Abstract Syntax Tree for Programming Language Understanding and Representation: How Far Are We?

Weisong Sun,Chunrong Fang,Yun Miao,Yudu You,Mengzhe Yuan,Yuchen Chen,Quanjun Zhang,An Guo,Xiang Chen,Yang Liu,Zhenyu Chen
2023-12-01
Abstract:Programming language understanding and representation (a.k.a code representation learning) has always been a hot and challenging task in software engineering. It aims to apply deep learning techniques to produce numerical representations of the source code features while preserving its semantics. These representations can be used for facilitating subsequent code-related tasks. The abstract syntax tree (AST), a fundamental code feature, illustrates the syntactic information of the source code and has been widely used in code representation learning. However, there is still a lack of systematic and quantitative evaluation of how well AST-based code representation facilitates subsequent code-related tasks. In this paper, we first conduct a comprehensive empirical study to explore the effectiveness of the AST-based code representation in facilitating follow-up code-related tasks. To do so, we compare the performance of models trained with code token sequence (Token for short) based code representation and AST-based code representation on three popular types of code-related tasks. Surprisingly, the overall quantitative statistical results demonstrate that models trained with AST-based code representation consistently perform worse across all three tasks compared to models trained with Token-based code representation. Our further quantitative analysis reveals that models trained with AST-based code representation outperform models trained with Token-based code representation in certain subsets of samples across all three tasks.
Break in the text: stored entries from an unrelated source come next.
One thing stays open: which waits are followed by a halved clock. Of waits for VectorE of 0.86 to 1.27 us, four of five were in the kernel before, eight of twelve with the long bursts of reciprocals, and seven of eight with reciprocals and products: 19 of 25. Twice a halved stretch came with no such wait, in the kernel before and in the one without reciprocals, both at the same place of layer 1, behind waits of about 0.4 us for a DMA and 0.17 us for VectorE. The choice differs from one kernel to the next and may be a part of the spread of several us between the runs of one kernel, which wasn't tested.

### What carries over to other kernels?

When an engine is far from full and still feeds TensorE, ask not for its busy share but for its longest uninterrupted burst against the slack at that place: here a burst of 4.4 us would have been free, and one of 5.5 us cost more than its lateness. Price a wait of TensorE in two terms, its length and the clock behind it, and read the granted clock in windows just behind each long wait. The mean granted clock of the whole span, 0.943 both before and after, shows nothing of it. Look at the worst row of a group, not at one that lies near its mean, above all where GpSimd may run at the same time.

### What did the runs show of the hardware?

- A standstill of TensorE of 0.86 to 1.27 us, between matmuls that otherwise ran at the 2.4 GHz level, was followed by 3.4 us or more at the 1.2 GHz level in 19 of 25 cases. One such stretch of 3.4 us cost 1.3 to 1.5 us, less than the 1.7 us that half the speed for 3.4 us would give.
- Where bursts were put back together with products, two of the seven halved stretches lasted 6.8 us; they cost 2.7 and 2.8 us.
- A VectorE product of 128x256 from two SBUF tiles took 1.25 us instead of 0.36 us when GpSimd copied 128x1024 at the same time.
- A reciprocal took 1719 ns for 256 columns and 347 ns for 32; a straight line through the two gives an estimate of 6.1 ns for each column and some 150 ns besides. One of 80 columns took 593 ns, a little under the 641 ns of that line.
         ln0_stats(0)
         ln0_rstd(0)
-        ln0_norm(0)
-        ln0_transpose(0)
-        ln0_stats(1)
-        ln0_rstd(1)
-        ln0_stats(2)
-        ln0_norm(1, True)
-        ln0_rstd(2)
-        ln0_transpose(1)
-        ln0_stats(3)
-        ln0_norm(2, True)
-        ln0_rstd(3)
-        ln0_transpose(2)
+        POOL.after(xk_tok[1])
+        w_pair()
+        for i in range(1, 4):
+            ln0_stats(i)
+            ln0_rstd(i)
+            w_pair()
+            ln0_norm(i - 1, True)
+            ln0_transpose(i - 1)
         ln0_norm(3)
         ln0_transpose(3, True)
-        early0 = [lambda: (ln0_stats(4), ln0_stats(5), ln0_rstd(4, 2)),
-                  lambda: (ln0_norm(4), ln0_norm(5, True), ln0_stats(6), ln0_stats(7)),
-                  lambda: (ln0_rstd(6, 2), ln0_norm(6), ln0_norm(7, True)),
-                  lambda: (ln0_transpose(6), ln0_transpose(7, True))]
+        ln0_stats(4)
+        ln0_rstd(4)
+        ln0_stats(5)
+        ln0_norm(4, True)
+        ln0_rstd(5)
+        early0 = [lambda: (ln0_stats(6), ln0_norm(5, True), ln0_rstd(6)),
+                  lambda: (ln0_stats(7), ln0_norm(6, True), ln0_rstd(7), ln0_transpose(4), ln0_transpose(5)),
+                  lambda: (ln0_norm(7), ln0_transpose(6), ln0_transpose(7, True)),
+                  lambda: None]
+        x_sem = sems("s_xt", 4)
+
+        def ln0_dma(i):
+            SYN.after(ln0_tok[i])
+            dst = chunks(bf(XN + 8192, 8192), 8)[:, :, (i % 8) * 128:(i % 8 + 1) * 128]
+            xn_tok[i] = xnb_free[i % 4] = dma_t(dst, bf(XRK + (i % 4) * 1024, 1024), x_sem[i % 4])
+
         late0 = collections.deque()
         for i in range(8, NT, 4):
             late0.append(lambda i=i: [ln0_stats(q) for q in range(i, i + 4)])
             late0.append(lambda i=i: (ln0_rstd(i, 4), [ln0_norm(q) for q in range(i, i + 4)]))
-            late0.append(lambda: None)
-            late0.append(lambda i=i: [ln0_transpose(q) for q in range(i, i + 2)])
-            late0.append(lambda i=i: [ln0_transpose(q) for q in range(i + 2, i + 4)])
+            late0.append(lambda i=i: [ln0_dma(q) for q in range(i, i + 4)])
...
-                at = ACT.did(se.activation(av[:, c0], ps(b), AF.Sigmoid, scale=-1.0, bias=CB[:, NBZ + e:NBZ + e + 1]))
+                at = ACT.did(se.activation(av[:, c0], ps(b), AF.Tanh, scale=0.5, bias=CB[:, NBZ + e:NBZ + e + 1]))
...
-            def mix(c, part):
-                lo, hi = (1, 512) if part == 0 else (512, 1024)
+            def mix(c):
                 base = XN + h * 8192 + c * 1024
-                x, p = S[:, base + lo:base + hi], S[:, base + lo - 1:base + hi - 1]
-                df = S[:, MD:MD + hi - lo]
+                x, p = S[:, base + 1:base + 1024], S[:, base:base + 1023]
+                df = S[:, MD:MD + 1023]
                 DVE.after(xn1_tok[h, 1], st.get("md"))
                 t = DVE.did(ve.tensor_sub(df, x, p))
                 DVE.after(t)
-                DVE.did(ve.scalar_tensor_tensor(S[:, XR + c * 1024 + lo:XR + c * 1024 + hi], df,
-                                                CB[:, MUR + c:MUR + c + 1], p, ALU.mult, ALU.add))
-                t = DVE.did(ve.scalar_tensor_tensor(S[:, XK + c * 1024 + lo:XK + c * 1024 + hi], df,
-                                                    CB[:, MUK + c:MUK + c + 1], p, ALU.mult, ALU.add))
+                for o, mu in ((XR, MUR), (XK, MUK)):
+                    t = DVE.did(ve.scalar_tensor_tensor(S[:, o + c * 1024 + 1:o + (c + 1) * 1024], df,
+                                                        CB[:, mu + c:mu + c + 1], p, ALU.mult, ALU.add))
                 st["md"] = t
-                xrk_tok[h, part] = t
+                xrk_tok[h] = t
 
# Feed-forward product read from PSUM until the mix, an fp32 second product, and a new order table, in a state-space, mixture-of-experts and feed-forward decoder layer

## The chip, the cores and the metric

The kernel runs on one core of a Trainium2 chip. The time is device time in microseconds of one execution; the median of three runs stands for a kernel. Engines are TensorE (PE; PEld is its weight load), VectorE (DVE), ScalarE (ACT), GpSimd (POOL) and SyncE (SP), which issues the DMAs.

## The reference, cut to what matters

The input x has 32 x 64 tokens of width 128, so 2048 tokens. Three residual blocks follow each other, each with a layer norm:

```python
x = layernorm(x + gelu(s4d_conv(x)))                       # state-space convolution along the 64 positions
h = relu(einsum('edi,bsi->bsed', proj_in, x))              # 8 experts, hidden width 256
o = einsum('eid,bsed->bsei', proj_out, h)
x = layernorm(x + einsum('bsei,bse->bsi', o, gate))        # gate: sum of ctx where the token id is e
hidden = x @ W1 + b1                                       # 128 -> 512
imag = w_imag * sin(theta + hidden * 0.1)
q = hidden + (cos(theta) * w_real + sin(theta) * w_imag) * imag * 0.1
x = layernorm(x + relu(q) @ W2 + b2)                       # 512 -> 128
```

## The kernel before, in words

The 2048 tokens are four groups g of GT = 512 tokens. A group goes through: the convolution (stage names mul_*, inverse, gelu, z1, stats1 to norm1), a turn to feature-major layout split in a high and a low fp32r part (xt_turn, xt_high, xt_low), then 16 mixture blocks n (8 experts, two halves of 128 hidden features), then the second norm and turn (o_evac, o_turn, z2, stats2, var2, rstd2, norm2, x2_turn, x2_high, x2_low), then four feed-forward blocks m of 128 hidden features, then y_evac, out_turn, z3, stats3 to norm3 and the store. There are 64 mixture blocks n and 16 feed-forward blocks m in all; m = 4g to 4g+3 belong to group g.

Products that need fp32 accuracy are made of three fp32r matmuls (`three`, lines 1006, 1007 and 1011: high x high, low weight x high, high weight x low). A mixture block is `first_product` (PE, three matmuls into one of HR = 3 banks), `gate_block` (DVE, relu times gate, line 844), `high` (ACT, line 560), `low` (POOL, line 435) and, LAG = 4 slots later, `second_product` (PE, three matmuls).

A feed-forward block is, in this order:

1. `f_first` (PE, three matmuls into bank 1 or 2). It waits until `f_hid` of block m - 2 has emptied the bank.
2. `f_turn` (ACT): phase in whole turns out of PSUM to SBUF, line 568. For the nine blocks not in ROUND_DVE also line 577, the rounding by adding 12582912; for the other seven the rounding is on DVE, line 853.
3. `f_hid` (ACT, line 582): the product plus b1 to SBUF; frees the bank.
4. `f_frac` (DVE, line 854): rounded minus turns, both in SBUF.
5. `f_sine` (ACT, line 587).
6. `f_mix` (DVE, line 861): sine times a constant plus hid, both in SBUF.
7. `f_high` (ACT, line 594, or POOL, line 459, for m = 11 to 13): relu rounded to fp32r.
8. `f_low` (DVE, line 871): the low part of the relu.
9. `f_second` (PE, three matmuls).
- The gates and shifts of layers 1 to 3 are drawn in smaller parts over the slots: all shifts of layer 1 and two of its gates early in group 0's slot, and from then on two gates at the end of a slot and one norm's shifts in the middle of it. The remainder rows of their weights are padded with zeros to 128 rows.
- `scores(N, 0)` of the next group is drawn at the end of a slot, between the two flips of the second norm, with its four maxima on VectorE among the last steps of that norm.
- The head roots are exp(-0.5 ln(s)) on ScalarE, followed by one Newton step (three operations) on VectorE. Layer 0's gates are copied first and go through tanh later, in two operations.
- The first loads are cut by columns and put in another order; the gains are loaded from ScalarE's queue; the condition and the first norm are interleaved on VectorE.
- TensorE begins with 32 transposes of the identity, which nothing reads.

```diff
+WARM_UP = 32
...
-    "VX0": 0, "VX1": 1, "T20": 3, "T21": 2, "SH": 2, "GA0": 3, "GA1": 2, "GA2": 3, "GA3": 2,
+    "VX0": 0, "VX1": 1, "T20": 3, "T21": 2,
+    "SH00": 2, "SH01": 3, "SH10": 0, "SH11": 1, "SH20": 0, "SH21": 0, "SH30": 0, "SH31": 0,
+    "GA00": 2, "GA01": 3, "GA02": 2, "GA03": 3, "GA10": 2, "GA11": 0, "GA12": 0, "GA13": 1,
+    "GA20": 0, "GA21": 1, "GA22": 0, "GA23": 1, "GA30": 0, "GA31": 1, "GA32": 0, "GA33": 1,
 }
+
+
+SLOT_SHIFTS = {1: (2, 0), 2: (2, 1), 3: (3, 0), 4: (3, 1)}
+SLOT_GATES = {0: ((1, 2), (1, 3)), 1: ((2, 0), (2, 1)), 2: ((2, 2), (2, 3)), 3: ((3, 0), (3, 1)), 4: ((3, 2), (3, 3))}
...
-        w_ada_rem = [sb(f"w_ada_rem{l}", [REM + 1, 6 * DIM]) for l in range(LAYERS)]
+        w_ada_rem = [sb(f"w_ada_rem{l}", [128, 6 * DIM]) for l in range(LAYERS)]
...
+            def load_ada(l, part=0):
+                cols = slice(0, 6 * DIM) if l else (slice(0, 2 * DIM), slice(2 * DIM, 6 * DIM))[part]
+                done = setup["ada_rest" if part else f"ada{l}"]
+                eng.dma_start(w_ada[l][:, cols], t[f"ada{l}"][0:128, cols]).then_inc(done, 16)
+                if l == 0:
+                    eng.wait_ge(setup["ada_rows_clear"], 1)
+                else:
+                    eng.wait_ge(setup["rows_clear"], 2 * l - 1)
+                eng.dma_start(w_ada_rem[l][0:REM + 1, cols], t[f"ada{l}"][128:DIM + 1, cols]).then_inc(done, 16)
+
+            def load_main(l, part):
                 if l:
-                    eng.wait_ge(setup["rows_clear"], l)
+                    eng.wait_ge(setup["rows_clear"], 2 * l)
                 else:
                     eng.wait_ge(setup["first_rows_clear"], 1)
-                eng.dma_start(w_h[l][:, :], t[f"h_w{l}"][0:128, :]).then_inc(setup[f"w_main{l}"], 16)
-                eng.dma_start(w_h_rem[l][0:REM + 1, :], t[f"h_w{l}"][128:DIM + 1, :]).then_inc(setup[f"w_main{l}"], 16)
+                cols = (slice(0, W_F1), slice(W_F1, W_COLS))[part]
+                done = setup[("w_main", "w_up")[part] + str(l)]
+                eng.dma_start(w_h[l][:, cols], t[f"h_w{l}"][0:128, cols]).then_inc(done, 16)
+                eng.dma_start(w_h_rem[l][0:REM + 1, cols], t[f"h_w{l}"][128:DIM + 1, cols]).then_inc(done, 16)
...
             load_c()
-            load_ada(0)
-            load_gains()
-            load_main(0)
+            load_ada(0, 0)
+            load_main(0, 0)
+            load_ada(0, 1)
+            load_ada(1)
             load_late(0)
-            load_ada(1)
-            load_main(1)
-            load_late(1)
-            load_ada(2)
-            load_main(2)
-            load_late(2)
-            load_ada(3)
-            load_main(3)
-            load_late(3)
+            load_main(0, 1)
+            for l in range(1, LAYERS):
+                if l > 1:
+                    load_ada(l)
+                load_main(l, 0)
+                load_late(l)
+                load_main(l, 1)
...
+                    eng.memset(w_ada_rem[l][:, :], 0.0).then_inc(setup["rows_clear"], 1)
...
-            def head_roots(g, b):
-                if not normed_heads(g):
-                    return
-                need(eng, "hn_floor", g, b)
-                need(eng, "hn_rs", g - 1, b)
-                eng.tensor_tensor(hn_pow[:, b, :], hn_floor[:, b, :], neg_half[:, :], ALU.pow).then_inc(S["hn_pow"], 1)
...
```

We also conduct comprehensive experiments to evaluate and reveal the impact of the choice of AST parsing/preprocessing/encoding methods on AST-based code representation and subsequent code-related tasks. Our study provides future researchers with detailed guidance on how to select solutions at each stage to fully exploit AST.
Software Engineering,Artificial Intelligence,Computation and Language,Programming Languages
What problem does this paper attempt to address?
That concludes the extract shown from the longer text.